§ **WORK INSTRUCTIONS**
Starting with the first line below, reproduce each line exactly until you have included the one bearing "the table preload.".

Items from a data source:
········
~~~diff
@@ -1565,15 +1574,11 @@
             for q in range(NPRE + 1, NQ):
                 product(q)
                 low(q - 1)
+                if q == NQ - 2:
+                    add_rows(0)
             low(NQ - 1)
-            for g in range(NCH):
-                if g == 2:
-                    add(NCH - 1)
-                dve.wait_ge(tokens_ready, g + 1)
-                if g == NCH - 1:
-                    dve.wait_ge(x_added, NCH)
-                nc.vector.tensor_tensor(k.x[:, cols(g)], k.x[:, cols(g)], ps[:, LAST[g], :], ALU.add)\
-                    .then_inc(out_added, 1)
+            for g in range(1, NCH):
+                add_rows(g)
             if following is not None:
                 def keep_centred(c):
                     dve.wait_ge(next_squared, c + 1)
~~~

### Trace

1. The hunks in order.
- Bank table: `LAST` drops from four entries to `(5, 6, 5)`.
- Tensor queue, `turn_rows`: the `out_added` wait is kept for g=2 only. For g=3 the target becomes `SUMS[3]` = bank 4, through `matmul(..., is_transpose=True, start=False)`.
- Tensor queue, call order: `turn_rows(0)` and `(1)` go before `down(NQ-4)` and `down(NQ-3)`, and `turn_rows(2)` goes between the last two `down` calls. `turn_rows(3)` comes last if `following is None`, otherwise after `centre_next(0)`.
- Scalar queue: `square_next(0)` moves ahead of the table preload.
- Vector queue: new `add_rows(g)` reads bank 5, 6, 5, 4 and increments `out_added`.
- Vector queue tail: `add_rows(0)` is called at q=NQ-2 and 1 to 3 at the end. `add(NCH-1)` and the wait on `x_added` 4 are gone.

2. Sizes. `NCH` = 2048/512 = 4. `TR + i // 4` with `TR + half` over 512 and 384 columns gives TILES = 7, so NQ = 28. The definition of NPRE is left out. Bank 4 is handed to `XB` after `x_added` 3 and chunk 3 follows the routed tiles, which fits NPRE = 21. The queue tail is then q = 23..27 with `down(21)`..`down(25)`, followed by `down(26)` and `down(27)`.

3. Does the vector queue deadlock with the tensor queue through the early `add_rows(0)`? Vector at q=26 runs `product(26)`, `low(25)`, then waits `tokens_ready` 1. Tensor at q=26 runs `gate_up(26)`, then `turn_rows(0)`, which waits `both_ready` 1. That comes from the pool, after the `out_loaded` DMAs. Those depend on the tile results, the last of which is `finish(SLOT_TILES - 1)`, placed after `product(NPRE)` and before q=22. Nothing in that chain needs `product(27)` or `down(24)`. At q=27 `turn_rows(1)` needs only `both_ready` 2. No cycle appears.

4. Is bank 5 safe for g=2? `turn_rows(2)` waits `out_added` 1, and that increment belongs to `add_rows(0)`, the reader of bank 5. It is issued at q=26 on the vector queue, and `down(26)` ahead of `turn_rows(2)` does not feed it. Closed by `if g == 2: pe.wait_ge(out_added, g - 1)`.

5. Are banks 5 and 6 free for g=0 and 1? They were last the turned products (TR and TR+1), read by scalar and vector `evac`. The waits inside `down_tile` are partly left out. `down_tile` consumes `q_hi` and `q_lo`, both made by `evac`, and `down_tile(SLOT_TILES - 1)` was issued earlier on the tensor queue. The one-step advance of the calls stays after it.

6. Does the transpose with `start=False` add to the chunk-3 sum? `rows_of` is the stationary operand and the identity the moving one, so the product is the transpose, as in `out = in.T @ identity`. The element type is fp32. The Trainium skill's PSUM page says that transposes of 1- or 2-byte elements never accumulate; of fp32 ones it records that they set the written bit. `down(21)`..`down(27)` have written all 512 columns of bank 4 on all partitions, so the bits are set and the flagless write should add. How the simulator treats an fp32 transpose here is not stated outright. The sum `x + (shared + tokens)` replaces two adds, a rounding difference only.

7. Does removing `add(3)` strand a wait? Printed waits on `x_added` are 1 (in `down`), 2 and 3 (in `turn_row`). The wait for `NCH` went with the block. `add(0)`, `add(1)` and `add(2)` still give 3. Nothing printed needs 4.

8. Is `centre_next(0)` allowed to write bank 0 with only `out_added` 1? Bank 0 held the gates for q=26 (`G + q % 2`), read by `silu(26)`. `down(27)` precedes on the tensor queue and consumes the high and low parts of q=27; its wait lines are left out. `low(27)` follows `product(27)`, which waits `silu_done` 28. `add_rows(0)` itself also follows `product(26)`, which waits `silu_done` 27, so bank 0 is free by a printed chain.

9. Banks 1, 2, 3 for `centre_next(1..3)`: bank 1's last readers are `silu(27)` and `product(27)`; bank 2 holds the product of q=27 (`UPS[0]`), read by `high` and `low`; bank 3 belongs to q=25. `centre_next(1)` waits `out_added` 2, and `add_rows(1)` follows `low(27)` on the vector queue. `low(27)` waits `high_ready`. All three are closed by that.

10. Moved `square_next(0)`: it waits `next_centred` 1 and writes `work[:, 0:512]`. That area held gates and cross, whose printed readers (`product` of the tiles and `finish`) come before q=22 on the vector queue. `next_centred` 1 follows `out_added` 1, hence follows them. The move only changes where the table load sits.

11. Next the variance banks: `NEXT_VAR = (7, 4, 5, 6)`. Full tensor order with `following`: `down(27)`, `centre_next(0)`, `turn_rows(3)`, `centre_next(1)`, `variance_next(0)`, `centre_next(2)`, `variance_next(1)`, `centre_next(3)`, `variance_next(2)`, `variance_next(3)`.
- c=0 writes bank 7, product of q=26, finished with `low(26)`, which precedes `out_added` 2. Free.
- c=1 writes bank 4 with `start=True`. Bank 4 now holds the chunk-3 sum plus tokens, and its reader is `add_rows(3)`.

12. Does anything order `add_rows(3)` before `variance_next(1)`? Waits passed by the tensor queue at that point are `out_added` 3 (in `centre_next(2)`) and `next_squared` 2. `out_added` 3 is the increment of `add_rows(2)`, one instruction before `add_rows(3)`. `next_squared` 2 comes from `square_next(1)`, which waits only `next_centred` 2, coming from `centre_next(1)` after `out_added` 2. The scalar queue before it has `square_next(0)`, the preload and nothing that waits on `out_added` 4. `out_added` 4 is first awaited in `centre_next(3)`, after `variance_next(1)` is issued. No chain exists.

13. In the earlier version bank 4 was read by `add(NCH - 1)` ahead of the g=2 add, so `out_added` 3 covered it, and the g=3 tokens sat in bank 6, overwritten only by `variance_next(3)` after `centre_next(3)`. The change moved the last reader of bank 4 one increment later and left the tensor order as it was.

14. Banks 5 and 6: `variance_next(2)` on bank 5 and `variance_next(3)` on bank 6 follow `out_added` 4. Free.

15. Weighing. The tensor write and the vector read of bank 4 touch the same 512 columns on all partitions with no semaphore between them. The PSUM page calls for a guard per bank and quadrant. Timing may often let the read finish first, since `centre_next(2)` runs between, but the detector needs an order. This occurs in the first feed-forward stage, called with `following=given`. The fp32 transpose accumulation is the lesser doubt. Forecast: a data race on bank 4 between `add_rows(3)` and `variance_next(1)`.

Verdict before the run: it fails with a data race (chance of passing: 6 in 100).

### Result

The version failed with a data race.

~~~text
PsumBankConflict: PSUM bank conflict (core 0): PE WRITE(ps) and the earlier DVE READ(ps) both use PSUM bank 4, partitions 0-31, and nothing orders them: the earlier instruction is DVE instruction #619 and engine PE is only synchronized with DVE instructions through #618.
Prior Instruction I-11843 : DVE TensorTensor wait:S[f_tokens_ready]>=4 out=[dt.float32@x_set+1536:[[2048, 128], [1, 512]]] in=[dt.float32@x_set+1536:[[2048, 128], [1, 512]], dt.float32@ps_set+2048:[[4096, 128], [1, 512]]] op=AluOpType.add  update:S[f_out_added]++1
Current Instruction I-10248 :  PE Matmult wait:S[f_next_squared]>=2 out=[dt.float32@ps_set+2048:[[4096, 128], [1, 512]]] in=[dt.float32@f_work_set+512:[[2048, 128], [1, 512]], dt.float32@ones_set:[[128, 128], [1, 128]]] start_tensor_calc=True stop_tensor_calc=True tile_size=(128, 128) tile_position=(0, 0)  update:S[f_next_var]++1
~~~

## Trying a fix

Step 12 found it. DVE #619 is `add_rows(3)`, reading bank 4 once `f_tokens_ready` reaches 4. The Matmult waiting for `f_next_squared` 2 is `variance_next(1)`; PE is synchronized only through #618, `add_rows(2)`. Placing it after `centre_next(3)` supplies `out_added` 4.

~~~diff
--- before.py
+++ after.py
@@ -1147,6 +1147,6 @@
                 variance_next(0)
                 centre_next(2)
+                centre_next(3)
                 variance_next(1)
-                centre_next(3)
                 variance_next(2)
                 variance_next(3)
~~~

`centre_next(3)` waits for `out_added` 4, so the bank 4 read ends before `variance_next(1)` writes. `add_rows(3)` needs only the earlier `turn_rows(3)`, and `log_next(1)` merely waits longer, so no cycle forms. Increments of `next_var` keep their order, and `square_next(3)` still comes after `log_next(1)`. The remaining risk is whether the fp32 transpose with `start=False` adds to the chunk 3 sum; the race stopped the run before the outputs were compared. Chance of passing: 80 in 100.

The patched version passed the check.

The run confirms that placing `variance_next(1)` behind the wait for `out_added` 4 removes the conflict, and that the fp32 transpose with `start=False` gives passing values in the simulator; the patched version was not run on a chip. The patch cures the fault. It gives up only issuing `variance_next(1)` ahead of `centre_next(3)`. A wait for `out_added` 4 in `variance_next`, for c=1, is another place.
········
§ **THE ANSWER**
~~~diff
@@ -1565,15 +1574,11 @@
             for q in range(NPRE + 1, NQ):
                 product(q)
                 low(q - 1)
+                if q == NQ - 2:
+                    add_rows(0)
             low(NQ - 1)
-            for g in range(NCH):
-                if g == 2:
-                    add(NCH - 1)
-                dve.wait_ge(tokens_ready, g + 1)
-                if g == NCH - 1:
-                    dve.wait_ge(x_added, NCH)
-                nc.vector.tensor_tensor(k.x[:, cols(g)], k.x[:, cols(g)], ps[:, LAST[g], :], ALU.add)\
-                    .then_inc(out_added, 1)
+            for g in range(1, NCH):
+                add_rows(g)
             if following is not None:
                 def keep_centred(c):
                     dve.wait_ge(next_squared, c + 1)
~~~

### Trace

1. The hunks in order.
- Bank table: `LAST` drops from four entries to `(5, 6, 5)`.
- Tensor queue, `turn_rows`: the `out_added` wait is kept for g=2 only. For g=3 the target becomes `SUMS[3]` = bank 4, through `matmul(..., is_transpose=True, start=False)`.
- Tensor queue, call order: `turn_rows(0)` and `(1)` go before `down(NQ-4)` and `down(NQ-3)`, and `turn_rows(2)` goes between the last two `down` calls. `turn_rows(3)` comes last if `following is None`, otherwise after `centre_next(0)`.
- Scalar queue: `square_next(0)` moves ahead of the table preload.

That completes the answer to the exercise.